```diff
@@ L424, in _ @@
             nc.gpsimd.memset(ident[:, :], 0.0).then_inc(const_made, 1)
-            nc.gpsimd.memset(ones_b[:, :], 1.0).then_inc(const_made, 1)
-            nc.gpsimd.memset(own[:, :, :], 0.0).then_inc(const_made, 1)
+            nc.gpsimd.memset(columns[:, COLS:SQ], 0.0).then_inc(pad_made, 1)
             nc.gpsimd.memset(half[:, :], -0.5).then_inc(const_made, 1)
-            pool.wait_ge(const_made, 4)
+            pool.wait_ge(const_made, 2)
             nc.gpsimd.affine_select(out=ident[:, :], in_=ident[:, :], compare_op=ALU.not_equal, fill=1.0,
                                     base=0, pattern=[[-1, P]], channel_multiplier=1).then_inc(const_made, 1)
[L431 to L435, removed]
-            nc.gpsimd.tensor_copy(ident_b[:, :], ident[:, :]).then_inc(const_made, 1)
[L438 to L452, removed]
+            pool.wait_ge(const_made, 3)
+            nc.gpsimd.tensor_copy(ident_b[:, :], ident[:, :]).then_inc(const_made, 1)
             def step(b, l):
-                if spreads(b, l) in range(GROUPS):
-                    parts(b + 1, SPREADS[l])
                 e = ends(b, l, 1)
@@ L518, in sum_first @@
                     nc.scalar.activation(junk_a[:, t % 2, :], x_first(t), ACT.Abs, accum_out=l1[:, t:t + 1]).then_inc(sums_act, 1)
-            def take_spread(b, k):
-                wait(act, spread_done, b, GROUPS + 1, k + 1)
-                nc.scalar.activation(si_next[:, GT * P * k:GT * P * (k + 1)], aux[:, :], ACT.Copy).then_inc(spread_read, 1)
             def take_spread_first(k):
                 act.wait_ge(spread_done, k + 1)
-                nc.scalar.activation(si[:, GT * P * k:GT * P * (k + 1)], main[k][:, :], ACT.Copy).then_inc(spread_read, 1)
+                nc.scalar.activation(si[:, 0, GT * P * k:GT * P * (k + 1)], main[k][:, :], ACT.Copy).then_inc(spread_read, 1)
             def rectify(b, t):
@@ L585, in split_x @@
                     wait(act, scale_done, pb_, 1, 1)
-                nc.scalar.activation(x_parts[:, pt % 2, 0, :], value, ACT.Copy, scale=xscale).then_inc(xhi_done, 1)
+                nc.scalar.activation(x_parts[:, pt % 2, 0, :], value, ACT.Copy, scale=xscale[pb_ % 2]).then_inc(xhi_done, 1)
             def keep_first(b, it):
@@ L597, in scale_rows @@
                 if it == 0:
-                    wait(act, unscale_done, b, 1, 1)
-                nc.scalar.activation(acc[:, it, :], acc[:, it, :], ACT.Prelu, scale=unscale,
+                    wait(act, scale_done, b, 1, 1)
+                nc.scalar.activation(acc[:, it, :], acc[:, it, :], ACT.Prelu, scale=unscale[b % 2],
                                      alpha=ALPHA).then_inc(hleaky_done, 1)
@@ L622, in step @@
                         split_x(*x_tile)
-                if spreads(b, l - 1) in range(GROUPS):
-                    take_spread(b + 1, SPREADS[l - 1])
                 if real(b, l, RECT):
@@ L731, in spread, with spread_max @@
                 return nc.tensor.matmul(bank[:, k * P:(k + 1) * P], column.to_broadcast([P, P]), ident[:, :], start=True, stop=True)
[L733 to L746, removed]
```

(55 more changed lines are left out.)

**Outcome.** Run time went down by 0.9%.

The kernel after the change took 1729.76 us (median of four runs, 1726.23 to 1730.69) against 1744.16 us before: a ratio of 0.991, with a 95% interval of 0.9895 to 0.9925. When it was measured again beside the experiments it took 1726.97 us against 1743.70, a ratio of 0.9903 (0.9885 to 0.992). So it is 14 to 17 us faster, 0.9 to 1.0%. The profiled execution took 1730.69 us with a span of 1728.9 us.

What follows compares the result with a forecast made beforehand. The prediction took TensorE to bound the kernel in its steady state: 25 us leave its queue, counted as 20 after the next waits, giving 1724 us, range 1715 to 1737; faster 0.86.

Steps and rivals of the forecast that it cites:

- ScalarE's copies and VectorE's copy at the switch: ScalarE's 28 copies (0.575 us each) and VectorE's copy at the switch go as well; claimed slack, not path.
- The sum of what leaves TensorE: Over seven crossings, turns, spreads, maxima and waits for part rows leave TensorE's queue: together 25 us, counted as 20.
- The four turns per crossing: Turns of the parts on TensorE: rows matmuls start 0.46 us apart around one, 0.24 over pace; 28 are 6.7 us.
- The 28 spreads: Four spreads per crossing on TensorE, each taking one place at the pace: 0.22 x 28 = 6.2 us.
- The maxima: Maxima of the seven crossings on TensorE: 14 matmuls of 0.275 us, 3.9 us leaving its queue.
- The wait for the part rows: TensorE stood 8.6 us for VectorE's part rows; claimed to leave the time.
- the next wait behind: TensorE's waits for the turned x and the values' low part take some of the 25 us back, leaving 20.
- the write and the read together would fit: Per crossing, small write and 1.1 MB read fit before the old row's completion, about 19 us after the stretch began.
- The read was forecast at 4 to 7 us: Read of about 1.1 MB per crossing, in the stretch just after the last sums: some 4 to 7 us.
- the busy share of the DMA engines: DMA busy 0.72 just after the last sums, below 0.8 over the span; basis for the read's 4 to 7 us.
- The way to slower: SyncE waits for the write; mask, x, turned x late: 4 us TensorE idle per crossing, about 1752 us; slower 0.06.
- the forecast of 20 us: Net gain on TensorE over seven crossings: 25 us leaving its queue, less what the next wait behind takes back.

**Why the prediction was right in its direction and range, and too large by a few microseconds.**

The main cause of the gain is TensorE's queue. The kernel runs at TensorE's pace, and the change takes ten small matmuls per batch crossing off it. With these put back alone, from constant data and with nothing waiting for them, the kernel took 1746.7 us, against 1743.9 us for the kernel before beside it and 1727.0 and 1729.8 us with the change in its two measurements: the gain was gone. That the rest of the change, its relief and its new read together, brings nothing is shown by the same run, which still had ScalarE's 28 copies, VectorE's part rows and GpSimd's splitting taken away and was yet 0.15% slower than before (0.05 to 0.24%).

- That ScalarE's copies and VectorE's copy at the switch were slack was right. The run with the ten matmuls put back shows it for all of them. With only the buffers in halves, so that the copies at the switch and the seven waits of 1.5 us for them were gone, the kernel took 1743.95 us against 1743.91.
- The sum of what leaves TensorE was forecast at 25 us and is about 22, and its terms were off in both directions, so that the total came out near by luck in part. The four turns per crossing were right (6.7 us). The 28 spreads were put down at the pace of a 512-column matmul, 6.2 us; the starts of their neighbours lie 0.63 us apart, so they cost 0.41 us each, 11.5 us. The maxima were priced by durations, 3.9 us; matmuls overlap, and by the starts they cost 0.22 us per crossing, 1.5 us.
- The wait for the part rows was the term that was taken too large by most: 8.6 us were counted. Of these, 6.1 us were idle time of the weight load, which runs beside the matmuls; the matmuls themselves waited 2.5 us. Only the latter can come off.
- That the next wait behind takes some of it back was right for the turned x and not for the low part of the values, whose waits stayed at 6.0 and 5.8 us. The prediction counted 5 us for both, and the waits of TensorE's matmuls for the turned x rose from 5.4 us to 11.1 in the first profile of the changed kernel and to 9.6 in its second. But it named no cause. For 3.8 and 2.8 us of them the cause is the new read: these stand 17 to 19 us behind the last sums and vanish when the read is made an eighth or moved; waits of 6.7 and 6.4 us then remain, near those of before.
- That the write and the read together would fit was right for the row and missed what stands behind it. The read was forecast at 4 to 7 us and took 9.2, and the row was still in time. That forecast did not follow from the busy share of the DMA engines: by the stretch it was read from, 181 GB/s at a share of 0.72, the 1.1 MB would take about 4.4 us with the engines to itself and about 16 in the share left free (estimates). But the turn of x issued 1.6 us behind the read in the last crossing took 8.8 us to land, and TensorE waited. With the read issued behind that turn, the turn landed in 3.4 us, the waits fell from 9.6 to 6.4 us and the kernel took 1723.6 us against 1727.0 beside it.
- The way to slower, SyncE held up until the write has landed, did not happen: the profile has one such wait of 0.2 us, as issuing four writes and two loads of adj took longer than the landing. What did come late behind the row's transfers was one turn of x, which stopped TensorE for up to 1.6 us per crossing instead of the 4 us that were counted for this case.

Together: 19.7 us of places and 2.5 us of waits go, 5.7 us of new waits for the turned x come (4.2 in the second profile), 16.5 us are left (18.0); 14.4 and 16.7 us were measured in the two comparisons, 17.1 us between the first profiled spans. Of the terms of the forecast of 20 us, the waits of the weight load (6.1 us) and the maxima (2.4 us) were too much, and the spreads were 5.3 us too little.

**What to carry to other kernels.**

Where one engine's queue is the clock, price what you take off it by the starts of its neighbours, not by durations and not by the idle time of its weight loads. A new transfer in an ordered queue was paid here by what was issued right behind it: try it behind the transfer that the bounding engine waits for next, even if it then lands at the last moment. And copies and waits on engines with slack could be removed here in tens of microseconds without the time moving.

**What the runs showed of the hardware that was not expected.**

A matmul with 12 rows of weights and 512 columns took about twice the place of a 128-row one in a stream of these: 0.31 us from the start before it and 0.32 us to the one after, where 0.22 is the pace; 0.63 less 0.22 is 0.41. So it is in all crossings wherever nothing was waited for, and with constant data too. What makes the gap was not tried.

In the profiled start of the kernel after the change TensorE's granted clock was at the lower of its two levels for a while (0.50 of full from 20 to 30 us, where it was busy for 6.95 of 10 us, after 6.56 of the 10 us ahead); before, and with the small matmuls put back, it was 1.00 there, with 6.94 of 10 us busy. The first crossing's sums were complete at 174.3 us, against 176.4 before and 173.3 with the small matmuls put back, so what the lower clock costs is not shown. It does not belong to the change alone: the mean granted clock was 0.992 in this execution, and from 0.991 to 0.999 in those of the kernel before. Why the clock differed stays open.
· · · ·
Exercise brief - From the records above, retype only the lines starting at the line that contains "down by 0.9%." and ending at the line that contains "What follows compares", both included.

Expected answer -
**Outcome.** Run time went down by 0.9%.

The kernel after the change took 1729.76 us (median of four runs, 1726.23 to 1730.69) against 1744.16 us before: a ratio of 0.991, with a 95% interval of 0.9895 to 0.9925. When it was measured again beside the experiments it took 1726.97 us against 1743.70, a ratio of 0.9903 (0.9885 to 0.992). So it is 14 to 17 us faster, 0.9 to 1.0%. The profiled execution took 1730.69 us with a span of 1728.9 us.

What follows compares the result with a forecast made beforehand. The prediction took TensorE to bound the kernel in its steady state: 25 us leave its queue, counted as 20 after the next waits, giving 1724 us, range 1715 to 1737; faster 0.86.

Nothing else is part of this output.